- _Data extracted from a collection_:
########
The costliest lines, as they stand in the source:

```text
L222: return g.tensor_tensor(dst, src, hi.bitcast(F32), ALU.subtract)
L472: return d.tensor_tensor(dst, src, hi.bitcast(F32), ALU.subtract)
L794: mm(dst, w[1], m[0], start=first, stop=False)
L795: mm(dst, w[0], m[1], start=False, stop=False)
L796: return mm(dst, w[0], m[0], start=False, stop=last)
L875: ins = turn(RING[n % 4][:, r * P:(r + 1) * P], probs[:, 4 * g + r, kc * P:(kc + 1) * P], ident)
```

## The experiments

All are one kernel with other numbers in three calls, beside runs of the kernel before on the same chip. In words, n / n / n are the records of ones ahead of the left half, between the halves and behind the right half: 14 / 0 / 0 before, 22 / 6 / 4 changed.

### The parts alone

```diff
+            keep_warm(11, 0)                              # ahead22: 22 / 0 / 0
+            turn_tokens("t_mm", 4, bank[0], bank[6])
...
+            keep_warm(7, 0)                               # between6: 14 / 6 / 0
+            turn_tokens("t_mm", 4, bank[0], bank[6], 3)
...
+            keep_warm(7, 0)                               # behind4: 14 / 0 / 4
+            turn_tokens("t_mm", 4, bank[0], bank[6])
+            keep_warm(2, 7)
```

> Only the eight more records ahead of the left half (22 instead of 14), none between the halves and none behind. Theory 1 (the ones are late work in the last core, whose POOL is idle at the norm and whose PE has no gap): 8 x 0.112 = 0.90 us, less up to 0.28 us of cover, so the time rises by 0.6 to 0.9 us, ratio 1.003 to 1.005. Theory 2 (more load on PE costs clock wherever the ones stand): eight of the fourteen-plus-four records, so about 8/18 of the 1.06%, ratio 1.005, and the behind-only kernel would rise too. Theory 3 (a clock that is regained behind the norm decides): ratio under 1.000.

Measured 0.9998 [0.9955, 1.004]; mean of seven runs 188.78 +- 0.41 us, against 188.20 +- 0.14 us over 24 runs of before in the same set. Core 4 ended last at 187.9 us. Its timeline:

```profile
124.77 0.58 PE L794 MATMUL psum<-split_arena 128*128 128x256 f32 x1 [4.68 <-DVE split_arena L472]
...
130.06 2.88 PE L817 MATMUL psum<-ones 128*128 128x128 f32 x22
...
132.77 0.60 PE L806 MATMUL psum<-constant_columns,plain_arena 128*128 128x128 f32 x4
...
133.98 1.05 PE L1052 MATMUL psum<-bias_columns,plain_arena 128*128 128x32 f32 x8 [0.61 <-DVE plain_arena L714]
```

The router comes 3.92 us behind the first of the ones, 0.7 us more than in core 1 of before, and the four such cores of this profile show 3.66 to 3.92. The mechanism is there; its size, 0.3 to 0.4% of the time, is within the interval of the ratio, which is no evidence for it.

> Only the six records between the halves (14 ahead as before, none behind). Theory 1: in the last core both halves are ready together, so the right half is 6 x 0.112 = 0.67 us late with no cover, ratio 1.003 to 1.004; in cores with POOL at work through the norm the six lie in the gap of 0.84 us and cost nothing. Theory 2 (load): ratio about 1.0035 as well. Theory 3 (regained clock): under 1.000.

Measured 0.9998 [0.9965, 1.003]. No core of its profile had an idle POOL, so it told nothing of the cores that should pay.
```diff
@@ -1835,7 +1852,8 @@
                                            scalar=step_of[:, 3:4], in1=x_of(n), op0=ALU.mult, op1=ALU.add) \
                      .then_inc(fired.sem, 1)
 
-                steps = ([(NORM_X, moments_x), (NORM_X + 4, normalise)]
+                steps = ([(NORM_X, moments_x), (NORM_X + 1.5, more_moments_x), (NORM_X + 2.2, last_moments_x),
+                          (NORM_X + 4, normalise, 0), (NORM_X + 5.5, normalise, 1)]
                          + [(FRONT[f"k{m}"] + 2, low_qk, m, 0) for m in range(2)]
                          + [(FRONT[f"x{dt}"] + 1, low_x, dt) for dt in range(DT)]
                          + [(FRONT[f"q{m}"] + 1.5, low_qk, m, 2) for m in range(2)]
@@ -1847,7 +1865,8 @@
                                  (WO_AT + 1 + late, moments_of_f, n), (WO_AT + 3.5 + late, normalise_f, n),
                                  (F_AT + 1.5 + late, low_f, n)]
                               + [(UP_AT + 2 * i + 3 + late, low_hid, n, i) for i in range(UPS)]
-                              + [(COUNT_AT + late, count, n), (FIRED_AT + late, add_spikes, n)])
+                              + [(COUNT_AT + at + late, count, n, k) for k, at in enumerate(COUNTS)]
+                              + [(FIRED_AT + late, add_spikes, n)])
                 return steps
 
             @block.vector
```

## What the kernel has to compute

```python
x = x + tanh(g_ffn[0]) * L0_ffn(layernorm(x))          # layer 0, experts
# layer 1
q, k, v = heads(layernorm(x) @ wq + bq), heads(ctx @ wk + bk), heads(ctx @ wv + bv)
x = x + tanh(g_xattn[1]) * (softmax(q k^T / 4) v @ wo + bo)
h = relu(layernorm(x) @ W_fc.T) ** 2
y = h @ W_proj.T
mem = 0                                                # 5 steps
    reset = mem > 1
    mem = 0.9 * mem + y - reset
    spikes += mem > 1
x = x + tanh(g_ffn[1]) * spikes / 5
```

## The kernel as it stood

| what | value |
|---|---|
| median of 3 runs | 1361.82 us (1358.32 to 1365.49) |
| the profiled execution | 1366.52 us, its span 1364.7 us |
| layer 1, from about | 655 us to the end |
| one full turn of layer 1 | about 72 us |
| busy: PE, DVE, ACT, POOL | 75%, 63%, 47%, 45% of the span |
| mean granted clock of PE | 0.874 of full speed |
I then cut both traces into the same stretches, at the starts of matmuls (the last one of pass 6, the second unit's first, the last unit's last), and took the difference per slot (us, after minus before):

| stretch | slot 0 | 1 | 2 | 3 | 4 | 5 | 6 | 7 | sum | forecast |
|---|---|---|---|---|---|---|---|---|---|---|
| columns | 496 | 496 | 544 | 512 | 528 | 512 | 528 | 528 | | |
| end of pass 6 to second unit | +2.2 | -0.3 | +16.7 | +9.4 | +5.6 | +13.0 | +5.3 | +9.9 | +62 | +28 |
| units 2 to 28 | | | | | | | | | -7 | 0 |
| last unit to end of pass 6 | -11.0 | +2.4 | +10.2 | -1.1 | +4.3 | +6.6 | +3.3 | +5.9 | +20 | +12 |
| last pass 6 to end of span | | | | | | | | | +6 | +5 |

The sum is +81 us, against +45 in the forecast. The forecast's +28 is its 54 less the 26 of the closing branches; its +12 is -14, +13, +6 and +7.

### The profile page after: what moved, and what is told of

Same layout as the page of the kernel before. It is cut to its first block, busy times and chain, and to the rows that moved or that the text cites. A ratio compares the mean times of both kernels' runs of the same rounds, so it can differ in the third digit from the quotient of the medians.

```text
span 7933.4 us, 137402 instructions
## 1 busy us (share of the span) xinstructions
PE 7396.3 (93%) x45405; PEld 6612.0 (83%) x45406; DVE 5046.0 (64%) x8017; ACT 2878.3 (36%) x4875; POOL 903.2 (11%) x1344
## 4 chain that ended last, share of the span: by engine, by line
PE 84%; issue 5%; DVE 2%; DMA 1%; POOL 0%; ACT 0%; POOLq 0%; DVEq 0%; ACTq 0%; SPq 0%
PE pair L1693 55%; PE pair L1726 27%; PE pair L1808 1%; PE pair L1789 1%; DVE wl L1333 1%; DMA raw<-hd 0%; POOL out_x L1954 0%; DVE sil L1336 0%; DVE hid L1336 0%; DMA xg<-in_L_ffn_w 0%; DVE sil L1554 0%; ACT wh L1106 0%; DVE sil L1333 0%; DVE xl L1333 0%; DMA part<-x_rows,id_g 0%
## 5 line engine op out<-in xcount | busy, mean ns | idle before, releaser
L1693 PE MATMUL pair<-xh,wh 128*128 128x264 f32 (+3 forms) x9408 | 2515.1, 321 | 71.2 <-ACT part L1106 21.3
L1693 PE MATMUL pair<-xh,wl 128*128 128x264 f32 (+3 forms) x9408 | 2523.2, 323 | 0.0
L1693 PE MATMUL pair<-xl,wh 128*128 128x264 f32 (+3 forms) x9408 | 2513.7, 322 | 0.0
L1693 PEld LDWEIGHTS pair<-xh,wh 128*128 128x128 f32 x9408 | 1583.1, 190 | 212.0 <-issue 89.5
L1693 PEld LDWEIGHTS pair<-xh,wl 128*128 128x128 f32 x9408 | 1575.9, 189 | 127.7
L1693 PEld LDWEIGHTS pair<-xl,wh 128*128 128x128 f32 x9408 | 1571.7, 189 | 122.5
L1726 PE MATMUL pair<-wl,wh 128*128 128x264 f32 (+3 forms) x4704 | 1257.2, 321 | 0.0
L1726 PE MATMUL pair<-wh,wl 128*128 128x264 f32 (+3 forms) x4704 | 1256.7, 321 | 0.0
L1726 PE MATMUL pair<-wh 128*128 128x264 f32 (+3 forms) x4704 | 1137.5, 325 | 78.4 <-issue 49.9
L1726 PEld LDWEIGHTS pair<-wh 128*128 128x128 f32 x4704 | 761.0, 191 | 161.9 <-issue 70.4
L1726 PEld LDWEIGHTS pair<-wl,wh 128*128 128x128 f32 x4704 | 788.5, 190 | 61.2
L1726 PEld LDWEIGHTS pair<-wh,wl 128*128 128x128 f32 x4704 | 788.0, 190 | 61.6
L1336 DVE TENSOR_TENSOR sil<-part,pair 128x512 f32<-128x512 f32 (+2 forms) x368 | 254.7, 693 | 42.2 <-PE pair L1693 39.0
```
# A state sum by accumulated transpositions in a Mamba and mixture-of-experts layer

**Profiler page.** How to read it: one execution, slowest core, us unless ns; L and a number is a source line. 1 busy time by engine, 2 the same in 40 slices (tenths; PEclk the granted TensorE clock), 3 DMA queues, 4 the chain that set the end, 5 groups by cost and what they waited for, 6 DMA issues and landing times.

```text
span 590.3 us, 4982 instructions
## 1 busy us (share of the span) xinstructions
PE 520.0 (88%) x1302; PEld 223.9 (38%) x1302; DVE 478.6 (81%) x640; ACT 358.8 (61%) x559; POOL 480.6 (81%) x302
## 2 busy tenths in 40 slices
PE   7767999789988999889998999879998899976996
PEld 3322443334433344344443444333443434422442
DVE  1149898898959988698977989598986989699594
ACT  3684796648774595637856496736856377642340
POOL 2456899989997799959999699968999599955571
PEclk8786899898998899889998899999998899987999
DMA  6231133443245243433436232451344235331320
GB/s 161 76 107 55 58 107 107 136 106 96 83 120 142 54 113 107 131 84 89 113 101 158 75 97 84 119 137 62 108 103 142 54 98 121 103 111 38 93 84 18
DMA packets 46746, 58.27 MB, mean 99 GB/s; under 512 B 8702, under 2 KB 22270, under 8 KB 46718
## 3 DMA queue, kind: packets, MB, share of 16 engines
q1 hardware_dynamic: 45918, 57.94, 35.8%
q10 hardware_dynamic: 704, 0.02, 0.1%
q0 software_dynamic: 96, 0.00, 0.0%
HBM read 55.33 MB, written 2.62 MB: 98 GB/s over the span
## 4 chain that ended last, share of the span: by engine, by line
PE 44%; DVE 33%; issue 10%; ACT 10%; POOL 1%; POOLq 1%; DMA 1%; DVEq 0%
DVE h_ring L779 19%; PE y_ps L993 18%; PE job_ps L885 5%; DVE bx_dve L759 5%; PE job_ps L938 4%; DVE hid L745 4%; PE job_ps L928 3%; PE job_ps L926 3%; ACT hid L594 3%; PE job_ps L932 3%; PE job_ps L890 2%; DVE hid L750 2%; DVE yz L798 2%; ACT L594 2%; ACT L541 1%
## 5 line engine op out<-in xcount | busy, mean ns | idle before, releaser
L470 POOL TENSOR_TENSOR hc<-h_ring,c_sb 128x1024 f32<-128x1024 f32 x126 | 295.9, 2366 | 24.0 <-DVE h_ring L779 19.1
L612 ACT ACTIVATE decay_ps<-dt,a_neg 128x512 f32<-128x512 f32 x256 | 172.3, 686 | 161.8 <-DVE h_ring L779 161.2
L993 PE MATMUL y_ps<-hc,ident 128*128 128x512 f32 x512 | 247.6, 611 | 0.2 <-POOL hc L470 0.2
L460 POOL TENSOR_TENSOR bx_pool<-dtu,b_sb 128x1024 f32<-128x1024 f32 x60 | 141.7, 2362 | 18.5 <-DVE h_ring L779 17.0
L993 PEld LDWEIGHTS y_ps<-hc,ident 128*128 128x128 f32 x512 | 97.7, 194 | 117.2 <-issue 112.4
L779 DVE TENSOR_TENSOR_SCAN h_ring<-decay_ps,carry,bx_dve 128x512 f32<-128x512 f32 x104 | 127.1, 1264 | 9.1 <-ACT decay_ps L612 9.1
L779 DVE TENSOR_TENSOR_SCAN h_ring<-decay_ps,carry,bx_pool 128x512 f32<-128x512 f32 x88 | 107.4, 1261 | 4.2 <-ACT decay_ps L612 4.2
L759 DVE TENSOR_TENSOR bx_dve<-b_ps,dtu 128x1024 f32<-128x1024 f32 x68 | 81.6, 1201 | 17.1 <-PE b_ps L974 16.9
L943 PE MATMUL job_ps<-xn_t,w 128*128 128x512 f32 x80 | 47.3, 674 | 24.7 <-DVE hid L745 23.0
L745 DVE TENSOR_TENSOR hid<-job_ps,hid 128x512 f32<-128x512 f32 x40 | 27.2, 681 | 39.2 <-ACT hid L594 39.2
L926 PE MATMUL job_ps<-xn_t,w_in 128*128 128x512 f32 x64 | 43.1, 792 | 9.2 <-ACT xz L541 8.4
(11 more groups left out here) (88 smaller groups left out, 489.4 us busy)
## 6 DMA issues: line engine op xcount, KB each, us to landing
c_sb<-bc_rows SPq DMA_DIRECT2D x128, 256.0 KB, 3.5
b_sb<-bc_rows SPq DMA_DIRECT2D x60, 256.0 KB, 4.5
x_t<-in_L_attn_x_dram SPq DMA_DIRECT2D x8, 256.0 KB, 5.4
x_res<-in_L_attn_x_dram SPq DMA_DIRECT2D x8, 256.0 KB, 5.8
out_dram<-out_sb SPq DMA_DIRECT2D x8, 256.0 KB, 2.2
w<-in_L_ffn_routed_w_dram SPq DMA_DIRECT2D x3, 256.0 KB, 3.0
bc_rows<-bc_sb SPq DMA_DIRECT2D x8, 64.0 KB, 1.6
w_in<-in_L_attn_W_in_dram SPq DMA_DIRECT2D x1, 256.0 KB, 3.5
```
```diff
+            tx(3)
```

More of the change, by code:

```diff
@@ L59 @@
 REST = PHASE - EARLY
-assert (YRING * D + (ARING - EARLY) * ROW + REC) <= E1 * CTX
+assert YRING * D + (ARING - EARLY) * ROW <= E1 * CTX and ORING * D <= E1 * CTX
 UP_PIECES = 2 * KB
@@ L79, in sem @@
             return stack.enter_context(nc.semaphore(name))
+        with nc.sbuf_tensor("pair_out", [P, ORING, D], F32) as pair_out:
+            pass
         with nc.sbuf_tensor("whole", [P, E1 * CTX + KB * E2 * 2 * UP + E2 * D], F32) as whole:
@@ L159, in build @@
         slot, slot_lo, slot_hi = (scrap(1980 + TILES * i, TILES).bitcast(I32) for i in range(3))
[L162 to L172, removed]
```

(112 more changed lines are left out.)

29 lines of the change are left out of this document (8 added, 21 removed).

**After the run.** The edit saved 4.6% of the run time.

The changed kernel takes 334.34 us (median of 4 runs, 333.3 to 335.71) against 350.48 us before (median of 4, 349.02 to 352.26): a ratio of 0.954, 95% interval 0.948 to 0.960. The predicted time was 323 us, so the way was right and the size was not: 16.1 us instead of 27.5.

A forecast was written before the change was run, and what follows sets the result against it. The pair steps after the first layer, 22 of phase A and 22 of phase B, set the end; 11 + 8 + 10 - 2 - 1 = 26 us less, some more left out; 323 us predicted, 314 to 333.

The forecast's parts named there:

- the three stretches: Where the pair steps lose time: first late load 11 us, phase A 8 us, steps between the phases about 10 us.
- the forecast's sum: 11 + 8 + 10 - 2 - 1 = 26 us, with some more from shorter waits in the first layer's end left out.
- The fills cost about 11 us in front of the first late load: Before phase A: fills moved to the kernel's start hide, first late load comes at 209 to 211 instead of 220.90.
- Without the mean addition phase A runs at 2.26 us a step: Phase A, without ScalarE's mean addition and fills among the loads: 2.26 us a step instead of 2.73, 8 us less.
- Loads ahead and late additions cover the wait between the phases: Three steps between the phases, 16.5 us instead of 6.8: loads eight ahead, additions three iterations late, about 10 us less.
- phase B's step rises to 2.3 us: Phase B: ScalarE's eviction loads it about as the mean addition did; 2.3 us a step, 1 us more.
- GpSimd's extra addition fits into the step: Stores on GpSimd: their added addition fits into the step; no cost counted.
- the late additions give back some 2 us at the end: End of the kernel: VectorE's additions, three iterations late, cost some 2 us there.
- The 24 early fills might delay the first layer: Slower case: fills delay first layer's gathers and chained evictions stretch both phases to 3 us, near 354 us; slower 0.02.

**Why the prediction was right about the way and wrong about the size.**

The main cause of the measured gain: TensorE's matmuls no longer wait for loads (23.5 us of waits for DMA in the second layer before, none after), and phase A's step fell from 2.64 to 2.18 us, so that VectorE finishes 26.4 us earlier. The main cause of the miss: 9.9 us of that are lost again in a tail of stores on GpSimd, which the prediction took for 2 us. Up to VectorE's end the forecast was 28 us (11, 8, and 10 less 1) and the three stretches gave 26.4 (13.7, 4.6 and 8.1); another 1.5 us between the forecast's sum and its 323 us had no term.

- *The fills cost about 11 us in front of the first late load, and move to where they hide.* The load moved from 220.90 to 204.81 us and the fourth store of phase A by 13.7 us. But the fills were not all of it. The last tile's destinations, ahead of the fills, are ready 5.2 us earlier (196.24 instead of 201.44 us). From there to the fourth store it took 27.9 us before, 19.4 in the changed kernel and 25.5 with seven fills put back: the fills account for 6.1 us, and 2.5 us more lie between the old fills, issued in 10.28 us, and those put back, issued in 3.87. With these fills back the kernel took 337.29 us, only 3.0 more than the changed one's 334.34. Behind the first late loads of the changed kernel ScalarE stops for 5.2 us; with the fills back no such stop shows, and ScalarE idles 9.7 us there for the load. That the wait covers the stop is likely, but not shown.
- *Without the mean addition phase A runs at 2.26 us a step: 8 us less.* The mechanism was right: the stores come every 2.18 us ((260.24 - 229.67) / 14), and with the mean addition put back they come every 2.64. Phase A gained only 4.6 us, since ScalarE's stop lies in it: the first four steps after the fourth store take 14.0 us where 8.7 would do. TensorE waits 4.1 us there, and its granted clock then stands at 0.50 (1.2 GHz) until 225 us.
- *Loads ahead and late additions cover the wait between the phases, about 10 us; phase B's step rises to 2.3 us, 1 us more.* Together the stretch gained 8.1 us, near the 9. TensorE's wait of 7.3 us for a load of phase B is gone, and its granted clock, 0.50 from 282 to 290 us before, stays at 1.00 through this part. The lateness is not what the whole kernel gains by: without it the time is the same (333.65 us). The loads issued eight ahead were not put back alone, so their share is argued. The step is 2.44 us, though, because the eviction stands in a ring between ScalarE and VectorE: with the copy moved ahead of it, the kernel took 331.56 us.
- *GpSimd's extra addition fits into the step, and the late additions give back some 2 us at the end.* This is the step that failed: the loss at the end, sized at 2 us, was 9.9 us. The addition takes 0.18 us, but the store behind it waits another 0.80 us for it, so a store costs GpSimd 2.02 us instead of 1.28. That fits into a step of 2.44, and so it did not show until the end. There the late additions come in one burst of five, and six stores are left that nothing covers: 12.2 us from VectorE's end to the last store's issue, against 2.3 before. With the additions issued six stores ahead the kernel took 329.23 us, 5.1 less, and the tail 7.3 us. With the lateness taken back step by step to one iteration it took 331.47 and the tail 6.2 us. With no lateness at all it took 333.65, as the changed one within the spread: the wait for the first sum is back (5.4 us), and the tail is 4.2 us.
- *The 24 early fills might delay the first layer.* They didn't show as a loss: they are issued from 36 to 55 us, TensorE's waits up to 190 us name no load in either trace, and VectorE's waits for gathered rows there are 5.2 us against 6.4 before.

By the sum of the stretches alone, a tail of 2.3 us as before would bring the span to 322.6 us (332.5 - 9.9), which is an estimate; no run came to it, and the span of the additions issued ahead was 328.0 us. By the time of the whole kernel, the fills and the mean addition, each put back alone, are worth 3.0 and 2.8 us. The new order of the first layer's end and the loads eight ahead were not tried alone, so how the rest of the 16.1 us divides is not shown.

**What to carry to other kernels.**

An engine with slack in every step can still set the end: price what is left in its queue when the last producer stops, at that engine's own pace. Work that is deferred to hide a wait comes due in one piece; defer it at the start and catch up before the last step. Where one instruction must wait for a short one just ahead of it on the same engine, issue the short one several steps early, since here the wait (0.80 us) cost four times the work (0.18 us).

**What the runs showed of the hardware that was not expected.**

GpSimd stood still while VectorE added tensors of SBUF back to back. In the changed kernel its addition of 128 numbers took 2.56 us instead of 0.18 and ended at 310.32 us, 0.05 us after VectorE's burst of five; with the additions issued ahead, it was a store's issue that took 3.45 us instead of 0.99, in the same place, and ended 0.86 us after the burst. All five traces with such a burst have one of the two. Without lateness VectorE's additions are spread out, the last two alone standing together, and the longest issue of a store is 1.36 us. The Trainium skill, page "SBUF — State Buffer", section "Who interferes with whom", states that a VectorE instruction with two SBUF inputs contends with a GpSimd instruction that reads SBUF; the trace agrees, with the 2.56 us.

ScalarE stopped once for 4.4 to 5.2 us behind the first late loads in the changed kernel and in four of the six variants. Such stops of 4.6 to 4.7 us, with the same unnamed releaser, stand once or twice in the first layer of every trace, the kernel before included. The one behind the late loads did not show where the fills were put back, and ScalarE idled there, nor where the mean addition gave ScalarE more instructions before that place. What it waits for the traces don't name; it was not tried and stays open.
########
- _Task requirements_:
Reproduce each line from the records that contains the word "YRING".

- _Your response_:
-assert (YRING * D + (ARING - EARLY) * ROW + REC) <= E1 * CTX
+assert YRING * D + (ARING - EARLY) * ROW <= E1 * CTX and ORING * D <= E1 * CTX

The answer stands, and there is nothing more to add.